Принимаю у него горшок и только сейчас понимаю, что за палка была у него в рука:
«Лук! Он же новый лук себе мастерит!»
Половец возглавлял небольшую артель охотников и исправно снабжал все мое поселение мясом. Эти люди уходили с рассветом в лес и возвращались затемно, поэтому Куранбаса в последнее время как-то выпал из моего поля зрения. Сейчас же глядя на его изделие, вижу, что дело он знает отменно. Ствол собран из нескольких пород высушенного и изогнутого дерева. В каждой детали чувствуется технология, отточенная поколениями предков.
«А ведь точно! — Радостно восклицаю про себя. — Он же половец, а они, как говорят, рождаются уже с луком».
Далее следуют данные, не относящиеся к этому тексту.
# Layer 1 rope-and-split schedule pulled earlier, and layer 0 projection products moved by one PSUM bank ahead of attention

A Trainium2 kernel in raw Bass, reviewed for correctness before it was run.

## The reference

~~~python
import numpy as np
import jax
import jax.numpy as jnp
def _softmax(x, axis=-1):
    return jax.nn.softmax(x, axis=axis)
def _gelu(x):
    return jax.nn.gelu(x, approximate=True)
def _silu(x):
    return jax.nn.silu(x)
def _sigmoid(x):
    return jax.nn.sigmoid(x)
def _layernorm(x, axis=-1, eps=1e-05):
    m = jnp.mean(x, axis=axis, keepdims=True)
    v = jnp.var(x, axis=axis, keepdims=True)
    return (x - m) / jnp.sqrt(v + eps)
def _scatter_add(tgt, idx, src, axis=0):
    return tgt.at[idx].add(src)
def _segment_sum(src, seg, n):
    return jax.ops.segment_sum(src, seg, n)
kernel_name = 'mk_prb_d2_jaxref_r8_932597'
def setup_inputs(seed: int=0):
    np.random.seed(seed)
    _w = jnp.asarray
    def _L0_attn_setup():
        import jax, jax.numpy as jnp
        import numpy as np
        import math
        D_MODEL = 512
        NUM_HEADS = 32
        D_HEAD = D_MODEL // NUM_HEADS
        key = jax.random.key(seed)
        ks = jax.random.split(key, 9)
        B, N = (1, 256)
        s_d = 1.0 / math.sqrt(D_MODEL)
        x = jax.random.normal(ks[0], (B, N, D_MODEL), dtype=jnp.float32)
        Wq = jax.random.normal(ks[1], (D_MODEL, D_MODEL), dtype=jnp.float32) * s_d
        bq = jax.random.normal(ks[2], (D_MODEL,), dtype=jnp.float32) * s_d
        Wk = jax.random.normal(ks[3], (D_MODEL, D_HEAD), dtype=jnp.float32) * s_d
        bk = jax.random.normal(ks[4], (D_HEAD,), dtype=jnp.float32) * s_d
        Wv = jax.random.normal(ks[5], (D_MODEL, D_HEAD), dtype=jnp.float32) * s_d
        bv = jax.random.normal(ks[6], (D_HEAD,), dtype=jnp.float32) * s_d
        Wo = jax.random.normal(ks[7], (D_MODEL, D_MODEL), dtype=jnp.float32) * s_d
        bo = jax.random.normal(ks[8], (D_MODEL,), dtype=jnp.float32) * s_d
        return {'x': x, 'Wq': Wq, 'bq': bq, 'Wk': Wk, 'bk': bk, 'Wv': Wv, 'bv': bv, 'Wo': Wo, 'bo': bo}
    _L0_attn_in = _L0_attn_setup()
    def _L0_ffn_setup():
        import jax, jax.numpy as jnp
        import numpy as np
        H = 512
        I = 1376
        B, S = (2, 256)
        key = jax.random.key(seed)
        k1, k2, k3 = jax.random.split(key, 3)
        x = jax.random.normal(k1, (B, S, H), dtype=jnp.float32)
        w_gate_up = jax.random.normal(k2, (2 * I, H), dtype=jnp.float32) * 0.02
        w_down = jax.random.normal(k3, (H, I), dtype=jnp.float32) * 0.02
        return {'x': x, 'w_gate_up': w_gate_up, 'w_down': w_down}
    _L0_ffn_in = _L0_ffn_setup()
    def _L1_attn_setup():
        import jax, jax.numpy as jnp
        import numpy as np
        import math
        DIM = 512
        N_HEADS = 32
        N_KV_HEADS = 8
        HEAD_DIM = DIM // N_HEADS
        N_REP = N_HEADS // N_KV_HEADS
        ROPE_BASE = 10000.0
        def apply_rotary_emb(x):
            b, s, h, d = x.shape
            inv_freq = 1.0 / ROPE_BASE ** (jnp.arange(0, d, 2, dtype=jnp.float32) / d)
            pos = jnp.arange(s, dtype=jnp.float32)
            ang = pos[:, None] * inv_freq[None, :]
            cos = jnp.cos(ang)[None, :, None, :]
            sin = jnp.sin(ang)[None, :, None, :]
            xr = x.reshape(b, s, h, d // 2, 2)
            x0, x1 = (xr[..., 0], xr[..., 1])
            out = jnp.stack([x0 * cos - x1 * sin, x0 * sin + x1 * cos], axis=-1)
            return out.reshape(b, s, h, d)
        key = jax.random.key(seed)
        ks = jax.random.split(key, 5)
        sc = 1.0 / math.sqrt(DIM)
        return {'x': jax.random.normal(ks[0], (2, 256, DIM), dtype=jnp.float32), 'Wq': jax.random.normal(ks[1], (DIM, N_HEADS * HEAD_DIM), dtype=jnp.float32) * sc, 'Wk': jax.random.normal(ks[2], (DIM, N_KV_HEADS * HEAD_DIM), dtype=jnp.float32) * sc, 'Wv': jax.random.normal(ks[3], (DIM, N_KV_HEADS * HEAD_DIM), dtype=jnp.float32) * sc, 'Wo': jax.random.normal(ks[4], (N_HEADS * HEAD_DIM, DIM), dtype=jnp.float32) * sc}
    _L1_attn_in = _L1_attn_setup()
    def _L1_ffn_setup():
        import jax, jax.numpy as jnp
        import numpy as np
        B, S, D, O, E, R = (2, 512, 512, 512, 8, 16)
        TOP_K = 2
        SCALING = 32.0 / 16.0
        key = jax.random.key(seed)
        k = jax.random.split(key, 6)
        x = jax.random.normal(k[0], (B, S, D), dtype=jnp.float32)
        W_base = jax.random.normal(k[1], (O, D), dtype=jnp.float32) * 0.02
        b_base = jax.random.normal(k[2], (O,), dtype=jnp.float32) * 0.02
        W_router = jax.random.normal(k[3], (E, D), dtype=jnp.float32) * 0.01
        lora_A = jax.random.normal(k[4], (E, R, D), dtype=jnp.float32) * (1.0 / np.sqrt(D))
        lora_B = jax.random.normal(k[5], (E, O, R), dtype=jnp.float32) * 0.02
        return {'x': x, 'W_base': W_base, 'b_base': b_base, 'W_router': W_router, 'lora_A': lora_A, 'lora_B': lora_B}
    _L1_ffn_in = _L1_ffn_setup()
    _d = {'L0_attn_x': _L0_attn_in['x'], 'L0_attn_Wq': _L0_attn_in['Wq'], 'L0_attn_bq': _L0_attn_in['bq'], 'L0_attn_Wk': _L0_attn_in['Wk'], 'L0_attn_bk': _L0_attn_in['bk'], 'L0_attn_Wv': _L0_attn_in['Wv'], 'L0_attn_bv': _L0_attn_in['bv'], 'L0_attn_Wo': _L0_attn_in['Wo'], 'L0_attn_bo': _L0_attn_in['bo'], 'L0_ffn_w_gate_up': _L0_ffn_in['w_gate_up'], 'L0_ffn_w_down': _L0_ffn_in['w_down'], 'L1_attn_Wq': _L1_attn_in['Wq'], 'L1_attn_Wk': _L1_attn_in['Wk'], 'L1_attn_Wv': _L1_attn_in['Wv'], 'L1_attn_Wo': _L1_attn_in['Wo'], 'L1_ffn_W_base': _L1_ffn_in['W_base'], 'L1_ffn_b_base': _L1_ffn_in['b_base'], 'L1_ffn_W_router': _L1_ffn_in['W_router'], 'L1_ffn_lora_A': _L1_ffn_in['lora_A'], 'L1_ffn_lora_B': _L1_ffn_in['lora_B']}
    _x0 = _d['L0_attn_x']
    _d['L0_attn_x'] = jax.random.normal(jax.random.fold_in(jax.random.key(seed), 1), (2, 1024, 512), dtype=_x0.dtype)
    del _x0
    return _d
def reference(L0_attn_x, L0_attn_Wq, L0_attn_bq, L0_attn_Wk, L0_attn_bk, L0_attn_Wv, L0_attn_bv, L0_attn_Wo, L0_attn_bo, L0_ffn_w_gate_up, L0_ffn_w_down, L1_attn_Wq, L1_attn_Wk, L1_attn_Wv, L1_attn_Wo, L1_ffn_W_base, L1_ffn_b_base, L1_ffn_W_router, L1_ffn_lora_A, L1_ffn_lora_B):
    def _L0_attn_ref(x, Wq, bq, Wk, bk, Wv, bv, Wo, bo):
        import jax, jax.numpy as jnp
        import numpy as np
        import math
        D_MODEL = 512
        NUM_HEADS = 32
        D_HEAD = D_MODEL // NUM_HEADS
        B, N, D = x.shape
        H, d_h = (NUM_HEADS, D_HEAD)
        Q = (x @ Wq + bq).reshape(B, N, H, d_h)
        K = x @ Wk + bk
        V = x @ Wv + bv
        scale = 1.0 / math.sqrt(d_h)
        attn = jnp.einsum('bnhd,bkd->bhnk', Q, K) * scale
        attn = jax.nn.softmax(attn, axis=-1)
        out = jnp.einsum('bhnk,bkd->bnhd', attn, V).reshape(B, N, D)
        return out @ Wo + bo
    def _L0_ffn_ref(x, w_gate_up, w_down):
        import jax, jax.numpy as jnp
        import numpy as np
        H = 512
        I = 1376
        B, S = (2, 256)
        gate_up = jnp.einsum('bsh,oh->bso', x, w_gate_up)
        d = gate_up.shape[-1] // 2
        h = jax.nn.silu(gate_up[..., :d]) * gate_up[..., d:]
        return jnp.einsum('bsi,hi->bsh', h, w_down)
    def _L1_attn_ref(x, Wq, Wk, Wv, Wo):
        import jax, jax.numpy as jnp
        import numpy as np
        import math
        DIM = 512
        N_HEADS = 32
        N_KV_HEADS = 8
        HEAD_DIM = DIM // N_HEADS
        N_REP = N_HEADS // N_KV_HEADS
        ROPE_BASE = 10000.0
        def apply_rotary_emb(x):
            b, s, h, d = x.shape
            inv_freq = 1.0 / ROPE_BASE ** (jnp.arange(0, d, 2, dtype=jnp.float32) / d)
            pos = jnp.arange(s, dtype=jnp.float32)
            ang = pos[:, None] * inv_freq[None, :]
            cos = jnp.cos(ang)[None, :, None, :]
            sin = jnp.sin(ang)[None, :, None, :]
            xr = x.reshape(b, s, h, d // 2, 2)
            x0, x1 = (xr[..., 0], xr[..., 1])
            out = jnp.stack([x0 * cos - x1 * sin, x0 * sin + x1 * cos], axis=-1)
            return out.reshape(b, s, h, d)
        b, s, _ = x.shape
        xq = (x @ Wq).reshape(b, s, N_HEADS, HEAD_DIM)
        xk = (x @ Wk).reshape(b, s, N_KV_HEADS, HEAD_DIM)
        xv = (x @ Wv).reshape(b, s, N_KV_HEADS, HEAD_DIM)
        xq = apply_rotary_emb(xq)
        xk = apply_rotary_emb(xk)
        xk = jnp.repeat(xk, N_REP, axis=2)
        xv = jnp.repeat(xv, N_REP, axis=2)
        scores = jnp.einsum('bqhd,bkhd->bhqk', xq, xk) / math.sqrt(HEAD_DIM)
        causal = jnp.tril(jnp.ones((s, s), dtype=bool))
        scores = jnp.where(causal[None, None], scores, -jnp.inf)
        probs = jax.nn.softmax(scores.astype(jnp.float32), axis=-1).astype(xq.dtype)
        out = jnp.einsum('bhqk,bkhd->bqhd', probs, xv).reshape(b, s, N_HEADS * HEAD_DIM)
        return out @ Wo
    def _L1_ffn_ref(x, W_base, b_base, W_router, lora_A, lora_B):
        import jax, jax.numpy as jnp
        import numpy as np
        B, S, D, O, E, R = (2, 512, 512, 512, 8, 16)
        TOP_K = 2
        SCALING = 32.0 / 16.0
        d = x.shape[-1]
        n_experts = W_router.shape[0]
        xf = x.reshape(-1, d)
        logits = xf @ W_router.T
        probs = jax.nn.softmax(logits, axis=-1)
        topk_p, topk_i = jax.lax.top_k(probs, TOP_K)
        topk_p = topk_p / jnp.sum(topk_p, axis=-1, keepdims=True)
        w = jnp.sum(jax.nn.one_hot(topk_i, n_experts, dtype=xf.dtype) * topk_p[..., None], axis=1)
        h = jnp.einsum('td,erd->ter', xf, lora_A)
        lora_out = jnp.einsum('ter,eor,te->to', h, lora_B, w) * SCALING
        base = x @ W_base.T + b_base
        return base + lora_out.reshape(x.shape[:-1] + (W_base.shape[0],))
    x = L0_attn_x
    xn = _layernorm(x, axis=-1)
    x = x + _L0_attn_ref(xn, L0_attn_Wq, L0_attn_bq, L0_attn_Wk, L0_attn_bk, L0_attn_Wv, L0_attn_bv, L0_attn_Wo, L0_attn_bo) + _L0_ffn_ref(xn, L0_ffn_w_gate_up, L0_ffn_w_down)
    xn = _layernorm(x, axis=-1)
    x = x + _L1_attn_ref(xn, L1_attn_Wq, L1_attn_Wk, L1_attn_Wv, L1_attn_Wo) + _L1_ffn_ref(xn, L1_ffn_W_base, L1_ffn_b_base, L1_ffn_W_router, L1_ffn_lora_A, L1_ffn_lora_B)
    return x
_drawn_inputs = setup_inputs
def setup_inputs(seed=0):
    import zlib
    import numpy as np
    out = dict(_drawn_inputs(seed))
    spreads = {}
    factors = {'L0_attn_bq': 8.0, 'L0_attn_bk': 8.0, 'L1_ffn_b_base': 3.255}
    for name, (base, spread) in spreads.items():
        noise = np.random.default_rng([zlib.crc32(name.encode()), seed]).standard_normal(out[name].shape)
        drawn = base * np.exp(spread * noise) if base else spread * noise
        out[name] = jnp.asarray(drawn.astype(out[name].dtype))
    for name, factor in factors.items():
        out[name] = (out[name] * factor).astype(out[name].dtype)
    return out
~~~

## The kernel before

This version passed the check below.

Мне такой человек нужен, ибо в дереве, нужном для производства луков, я не понимаю ни хрена. Быстро хлебнув прямо с горшка, я отставил его и вскинул взгляд на Куранбасу.
— Скажи, сколько нужно времени для того, чтобы сделать хороший лук?
Половец, зажмурив глаза, подумал и выдал.
— Месяца два-три, если дерево уже найдено.
— Так долго! — Разочарованно протянул я. — Да что тут делать-то столько времени⁈
— Срезать, высушить, вновь намочить и согнуть, опять высушить… — Со свойственным ему степным педантизмом, Куранбаса начал загибать пальцы.
— Подожди! — Прерываю его на полуслове. — А если сразу срезать дерева не на один, а на десять или двадцать луков, то получается за то же время, ты сделаешь десять или двадцать?
Половец задумался и ответил не совсем в тему.
— Зачем тебе столько?
«Ладно, — решаю про себя, — будем считать это за положительный ответ».
Иронично хмыкаю и тут же перескакиваю на другую тему.
— А можешь сделать мне такой лук, чтобы его могли натянуть только пятеро взявшись все вместе.
— Неее! — Машет головой Куранбаса и смеется. — Тетива порвется! Никакая тетива не выдержит!
«Тетива⁈ — Осмысливаю появившееся препятствие. — Вот как! Действительно, ее же из жил всяких делают! Ладно, если это единственная проблема, то она решаема. Проволоку медную они уже в это время тянуть умеют, так что можно сплести струну любой толщины, а она-то уж выдержит».
Решив, останавливаю хихикающего половца.
— Сделай мне лук вот такой толщины. — Показываю ему на пальцах диаметр сантиметров в десять. — Но так, чтобы гнулся как твой и не ломался. Можешь⁈
Куранбаса, вмиг посерьезнев, нахмурился и протянул.
— Не знаааю! Попробовать надо, никогда такого не делал.
Глава 5
Солнце печет мне в затылок совсем по-летнему, и не мудрено. Уже конец мая. Изогнувшаяся дугой Тверца вырезает посреди леса открытое пространство заливного луга. Я стою у самой кромки воды, а шагах в трехстах высится стена из высоких сосен, точно такая же как и на другом крутом берегу. В этом времени оказалось целой проблемой найти такое место, которое было бы свободное не только от деревьев, но и от посторонних глаз тоже.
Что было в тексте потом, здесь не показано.